Au sein du calendrier sportif local, l'Ultra Tour des 4 Massifs (UT4M) constitue la principale épreuve soutenue par la métropole pour affirmer son positionnement. 

La manifestation rassemble 4 500 inscrits répartis sur 12 courses, une jauge stabilisée que l'organisation ne souhaite pas dépasser. 

L'engagement financier de la métropole s'élève à 47 500 € par an au titre de la promotion sportive et territoriale, ce qui représente 8% du montant total du budget de la course.

Selon l'étude d'impact menée lors de l'édition 2025, l'épreuve génère 2 millions d'euros de retombées économiques directes pour le territoire et 21 400 nuitées (captées à 84 % par l'agglomération), avec un panier moyen de 352 € par participant. 

En outre, l'impact sur le tourisme à long terme s'avère particulièrement significatif, un signal fort salué par Audrey Guyomard : « Cet effort est payant pour le futur car 87 % des coureurs interrogés ont dit qu'ils reviendraient consommer dans nos montagnes et ça c'est important. »

Pour appuyer la pratique au quotidien, la métropole gère et aménage un réseau de 865 km de sentiers (dont 15 parcours de trail balisés et 5 secteurs accessibles en transports en commun), soutenu en 2026 par un budget de 300 000 € en entretien, 40 000 € en investissement.

©Ut4M-B.Audigé

Comment l’Isère fédère des acteurs majeurs de l’économie du trail 

L'Isère occupe le deuxième rang des départements de la région Auvergne-Rhône-Alpes pour le nombre d'entreprises de l'outdoor, avec une dynamique soutenue en matière de créations d'entreprises. 

Membre d'Outdoor Sports Valley (OSV) et du Cluster Montagne, la métropole adapte son accompagnement économique aux contraintes foncières locales. 

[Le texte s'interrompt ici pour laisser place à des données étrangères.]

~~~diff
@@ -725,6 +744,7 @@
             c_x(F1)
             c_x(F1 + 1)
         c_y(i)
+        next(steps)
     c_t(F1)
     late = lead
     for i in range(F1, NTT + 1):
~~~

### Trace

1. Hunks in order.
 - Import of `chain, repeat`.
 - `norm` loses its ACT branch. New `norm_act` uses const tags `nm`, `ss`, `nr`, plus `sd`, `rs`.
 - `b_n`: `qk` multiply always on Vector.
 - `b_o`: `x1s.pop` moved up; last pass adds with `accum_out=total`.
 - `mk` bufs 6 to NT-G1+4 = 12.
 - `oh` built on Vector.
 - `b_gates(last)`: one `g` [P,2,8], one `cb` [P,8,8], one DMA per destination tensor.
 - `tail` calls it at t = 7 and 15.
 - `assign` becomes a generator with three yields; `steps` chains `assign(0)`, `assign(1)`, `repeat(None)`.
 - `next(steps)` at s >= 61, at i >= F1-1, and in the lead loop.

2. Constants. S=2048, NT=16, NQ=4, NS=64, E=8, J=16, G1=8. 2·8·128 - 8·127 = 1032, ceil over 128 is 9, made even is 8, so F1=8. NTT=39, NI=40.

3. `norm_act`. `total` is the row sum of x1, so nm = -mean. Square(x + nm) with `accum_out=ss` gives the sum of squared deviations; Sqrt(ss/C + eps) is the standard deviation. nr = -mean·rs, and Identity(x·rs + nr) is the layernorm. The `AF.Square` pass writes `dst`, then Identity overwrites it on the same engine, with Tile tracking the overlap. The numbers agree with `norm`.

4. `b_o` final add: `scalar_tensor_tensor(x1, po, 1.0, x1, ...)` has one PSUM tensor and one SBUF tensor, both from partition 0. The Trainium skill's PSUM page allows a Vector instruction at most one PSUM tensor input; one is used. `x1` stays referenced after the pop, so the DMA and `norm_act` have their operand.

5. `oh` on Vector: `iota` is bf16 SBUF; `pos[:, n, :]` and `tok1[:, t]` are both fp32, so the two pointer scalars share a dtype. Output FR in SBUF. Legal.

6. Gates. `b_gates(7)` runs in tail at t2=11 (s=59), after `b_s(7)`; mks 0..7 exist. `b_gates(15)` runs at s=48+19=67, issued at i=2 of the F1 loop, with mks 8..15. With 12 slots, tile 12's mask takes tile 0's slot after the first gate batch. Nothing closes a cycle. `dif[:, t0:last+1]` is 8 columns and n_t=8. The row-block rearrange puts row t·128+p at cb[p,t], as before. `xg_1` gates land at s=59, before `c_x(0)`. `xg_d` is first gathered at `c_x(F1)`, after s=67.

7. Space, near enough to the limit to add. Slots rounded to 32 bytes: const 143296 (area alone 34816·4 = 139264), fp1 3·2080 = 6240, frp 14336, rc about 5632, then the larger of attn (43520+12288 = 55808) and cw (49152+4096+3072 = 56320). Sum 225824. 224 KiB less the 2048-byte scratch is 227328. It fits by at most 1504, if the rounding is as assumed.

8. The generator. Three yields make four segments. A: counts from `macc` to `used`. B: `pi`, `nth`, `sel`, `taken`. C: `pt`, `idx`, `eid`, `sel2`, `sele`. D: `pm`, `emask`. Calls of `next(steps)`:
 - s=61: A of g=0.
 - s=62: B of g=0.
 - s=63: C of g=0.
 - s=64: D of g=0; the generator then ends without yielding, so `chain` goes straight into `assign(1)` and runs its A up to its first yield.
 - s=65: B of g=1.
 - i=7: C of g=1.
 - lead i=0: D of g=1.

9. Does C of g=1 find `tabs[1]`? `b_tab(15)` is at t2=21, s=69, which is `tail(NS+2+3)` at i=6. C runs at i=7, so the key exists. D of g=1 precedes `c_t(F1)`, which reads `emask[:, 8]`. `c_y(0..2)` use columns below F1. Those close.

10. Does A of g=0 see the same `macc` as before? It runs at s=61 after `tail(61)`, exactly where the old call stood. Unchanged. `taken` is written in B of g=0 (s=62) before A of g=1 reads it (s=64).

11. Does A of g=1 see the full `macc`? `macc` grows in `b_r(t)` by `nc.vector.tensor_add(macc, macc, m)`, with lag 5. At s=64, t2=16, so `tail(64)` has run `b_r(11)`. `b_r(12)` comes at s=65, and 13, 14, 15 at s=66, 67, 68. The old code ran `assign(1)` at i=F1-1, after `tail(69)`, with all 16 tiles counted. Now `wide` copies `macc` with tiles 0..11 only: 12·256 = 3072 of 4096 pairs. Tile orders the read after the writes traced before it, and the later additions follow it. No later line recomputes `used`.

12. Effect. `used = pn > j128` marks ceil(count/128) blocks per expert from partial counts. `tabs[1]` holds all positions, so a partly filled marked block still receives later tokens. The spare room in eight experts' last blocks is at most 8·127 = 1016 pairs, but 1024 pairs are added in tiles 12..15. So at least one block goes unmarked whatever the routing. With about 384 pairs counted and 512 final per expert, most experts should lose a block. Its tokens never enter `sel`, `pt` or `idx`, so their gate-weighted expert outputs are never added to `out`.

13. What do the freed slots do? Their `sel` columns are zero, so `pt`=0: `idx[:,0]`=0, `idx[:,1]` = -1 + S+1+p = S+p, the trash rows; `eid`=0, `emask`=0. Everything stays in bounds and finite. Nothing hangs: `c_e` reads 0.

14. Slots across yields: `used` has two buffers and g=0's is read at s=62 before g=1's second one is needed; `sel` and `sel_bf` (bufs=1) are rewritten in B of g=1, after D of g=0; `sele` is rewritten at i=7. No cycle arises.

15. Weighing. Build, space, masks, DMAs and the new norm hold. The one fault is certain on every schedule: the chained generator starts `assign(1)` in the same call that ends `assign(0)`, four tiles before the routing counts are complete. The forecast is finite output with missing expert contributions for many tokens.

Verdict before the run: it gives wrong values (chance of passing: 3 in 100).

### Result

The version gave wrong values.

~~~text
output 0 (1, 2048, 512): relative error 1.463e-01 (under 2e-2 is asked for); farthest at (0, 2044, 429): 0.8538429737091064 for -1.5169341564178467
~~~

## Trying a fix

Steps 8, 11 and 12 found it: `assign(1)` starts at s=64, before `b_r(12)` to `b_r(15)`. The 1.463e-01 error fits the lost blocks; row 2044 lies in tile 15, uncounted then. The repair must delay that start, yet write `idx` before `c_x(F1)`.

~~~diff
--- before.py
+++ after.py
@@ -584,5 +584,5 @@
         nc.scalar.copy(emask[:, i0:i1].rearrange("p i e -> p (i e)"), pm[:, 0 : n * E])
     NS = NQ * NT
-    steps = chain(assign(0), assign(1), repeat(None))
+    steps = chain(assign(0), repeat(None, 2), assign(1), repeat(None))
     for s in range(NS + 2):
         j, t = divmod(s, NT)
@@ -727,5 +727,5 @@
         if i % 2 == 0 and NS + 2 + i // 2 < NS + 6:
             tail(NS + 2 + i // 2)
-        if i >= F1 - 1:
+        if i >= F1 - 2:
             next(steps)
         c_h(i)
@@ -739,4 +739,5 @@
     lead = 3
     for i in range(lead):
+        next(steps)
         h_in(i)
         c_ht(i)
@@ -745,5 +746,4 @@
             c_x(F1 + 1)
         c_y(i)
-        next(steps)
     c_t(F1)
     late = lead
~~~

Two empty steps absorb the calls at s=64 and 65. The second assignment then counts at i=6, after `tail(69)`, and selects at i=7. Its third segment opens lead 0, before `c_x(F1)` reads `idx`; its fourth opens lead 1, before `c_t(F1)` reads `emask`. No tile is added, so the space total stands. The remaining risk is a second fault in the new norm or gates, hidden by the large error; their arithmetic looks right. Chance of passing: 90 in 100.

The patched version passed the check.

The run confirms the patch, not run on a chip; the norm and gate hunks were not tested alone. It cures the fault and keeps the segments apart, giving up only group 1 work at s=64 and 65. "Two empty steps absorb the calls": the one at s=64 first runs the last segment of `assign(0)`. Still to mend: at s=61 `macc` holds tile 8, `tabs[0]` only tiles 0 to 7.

Comme l'explique Chris Dupoux, référent écosystème Outdoor à Grenoble-Alpes Métropole : « Le foncier économique est contraint par les massifs. Nous ne sommes plus sur de grandes stratégies de mètres carrés comme par le passé. Nous sommes plutôt sur un accompagnement qui vise à ajuster le besoin d'une entreprise à une temporalité de projet et aux opportunités de locaux ou de foncier disponibles sur nos zones d'activité. »

Cet écosystème repose notamment sur la présence d'acteurs industriels majeurs et spécialisés :

  • Raidlight (Veurey-Voroize / Saint-Pierre-de-Chartreuse) : l'entreprise emploie 38 salariés et réalise 6 M€ de chiffre d'affaires. Elle fabrique 20 % de ses produits en France via 3 ateliers, propose la réparation gratuite de ses équipements et s'appuie sur son centre d'essais en Chartreuse pour assurer un cycle rapide de conception et de commercialisation.

  • Groupe Rossignol (Saint-Jean-de-Moirans) : le groupe rassemble 300 collaborateurs à son siège social (sur 1 300 salariés au niveau mondial) et enregistre un chiffre d'affaires global de 346 millions d'euros. Présente sur le marché du trail depuis deux ans, la marque ambitionne de réaliser 15 % du chiffre d'affaires de sa division Textile/Footwear sur cette discipline d'ici deux ans.

  • Guidetti (Saint-Jean-de-Moirans) : implantée en face de Rossignol, la société compte 15 salariés et réalise 20 % de son activité sur le segment du trail. L'entreprise, qui vend 50.000 paires de bâtons par an, va concentrer ses investissements sur cette pratique à travers un réseau d'ambassadeurs et un argumentaire axé sur la réparabilité intégrale de ses bâtons.